日本の古時計/京都時計

#04 京都時計1
形式 金四ツ丸ダルマ
年代 明治27年(1894)製造
製造 京都時計製造株式会社
文字盤 9インチ
サイズ 高さ:46cm,28cm(w),12cm(d)
材質
その他 時打ち、

刻印「27□39」は、明治27年の製造番号?39
中央の □のマークは、社名などの変更に伴い異なる

#04 京都時計2
形式 八角花ボタン
年代 明治25年(1892)、初期製造
製造 京都時計製造株式会社
文字盤 10インチ
サイズ 高さ:54cm
材質
その他 時打ち、

 明治24年製造開始するも当初は修理部のみで、実際に時計製造にとりかかったのは明治25年からである。

刻印「25☆14」は、明治25年の製造番号?No.14
中央に星印の刻印があり、後期にはマークが異なる。

#04 京都時計3
形式 金四ツ丸ダルマ
年代 明治27年(1894)製造
製造 京都時計製造株式会社
文字盤 9インチ
サイズ 高さ:46cm,28cm(w),12cm(d)
材質
その他 時打ち、

 時計の裏側には、商標が貼られ、滋賀県の某寺院所有であったことが筆で書かれている。

明治28年(1895)の英文カタログ。
中央には「第3回内国博覧会」の有功二等章のメダルが印刷されている。

 [京都時計製造会社]

  京都時計製造会社は明治24年(1891)、京都市下京区麩屋町通竹屋町下ルに、資本金2万円、代表は名古屋出身の大沢善助、役員他4名、職工長 横山柏、従業員87名程で、当時としては珍しく早くから電力5馬力の機械1台を備えた工場として開業するが、当初は修復業務を主として時計製造はまだしていない。

 明治25年(1892)製造体勢を整え時計製造を開始するが、生産能力が上がらず苦心の日々がつづき良品が出来上がらなかった。大沢善助は先進の名古屋から多数の時計熟練工を京都に導入して時計製造をすることになり、その後しだいに製造能力が上がり軌道にのる。しかし、当時は5馬力の機械1台では製造数量は多くなく、明治26年に資本金10万円を増資し堤弥兵衛の個人会社となる。

 明治27年(1894)には3台の機械を導入し製造数も上り、京都時計製造会社が名実ともに時計製造会社となり知名度も上る事となる。

 明治28年(1895)国内から当時の清国(中国)に輸出を開始すると、同時に京都で開催された第4回内国勧業博覧会の正門に大時計を設置し時計30点を出品、有功二等章を受ける。

 明治29年12月7日、木工部の火の始末による出火により工場を消失し時計の製造はきなくなるが、当時としては珍しく火災保険に加入しており、9万円もの保証金を入手して再製造に着手する。

 しかしながら時計製造はかんばしくなく、明治33年(1900)に京都時計製造株式会社を解散、名古屋に移転し、製造を計画することになるが、尾張時計製造会社との合併が実らず清算することになる。

 明治34年(1901)堤弥兵衛は再び京都時計製造所を京都市聖護院町に移転、従業員数30名程度にて時計製造を開始する。

 この時の動力は電力8.5馬力であり機械も2台と工場の能力としては大きく、製造数も年間に14,400台も製造した。

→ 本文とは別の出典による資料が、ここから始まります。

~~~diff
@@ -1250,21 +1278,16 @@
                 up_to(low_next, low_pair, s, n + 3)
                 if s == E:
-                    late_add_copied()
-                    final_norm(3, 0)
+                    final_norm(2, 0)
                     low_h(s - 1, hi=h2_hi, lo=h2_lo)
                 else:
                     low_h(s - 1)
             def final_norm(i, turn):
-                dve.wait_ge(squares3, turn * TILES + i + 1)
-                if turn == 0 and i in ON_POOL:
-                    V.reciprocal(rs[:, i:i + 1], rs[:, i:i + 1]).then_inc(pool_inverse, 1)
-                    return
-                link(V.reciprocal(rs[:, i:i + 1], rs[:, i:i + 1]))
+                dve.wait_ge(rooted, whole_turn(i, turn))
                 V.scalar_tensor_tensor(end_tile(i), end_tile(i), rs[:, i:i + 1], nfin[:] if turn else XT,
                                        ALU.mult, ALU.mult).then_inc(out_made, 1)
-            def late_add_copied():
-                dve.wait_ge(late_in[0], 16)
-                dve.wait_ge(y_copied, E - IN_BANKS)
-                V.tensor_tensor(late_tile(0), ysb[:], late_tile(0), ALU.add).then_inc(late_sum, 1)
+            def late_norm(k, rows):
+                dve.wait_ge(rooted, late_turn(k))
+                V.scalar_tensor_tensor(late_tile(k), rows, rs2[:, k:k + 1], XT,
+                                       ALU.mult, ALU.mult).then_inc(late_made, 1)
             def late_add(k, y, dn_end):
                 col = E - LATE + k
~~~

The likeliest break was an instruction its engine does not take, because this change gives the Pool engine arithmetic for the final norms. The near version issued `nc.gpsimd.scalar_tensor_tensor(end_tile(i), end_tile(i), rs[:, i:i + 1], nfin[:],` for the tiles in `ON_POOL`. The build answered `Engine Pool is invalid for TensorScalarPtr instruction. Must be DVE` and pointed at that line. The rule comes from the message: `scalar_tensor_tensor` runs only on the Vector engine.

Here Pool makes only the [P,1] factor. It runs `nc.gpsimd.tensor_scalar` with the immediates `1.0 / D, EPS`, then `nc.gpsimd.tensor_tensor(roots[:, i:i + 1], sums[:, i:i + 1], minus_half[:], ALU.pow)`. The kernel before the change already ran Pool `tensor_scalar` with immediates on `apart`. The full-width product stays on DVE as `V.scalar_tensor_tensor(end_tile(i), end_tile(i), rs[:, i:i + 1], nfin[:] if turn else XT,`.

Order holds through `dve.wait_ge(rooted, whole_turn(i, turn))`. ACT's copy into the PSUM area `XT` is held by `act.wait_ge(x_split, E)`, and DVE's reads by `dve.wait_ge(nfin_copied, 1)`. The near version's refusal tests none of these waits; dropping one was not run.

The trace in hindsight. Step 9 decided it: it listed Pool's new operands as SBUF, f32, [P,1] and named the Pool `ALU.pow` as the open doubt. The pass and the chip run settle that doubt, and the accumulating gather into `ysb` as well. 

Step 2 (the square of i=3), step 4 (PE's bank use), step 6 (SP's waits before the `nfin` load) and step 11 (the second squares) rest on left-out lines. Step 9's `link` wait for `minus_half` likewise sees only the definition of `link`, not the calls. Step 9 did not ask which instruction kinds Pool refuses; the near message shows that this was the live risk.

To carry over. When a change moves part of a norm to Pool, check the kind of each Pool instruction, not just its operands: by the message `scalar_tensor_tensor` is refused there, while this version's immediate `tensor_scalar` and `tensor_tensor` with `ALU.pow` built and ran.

 明治36年(1903)京都市上京区二条川端東入三丁目に移転し、掛時計・置時計を、清国、朝鮮、ロシア、シンガポール、インドと巾広く輸出するも経営はうまくいかず製造を中止する。

 京都時計製造会は社名や工場を数多く変えたり移転をくり返した会社で、最盛期は明治28年であり、資本金20万円、株主110名、従業員数245名と京都府第12回勧業統計報告に記されている。

 当時の時計会社の中でいち早く電力を動力として時計製造に着手した堤弥兵衛なる人物は先見性を持ち備えた経営者であった。

[京都時計製造会社年表]
参考文献:京都府勧業統計報告書
明治23年(1890)10月 設立 京都の時計商、村田英次郎、家辺徳之助らが中心計画をたてる。
明治24年(1891) 資本金2万円(合資会社)
役員5名、従業員数87名、電力5馬力
明治26年(1893) 社名:京都時計製造株式会社
資本金10万円、株主60名、従業員数208名、
明治27年(1894) 資本金20万円、従業員数225名、電力15馬力
明治28年頃が再大規模となり生産高もピークとなる。
明治29年(1896) 工場より出火するも、保険金にて再開する。
明治32年(1899) 資本金10万円に縮小する。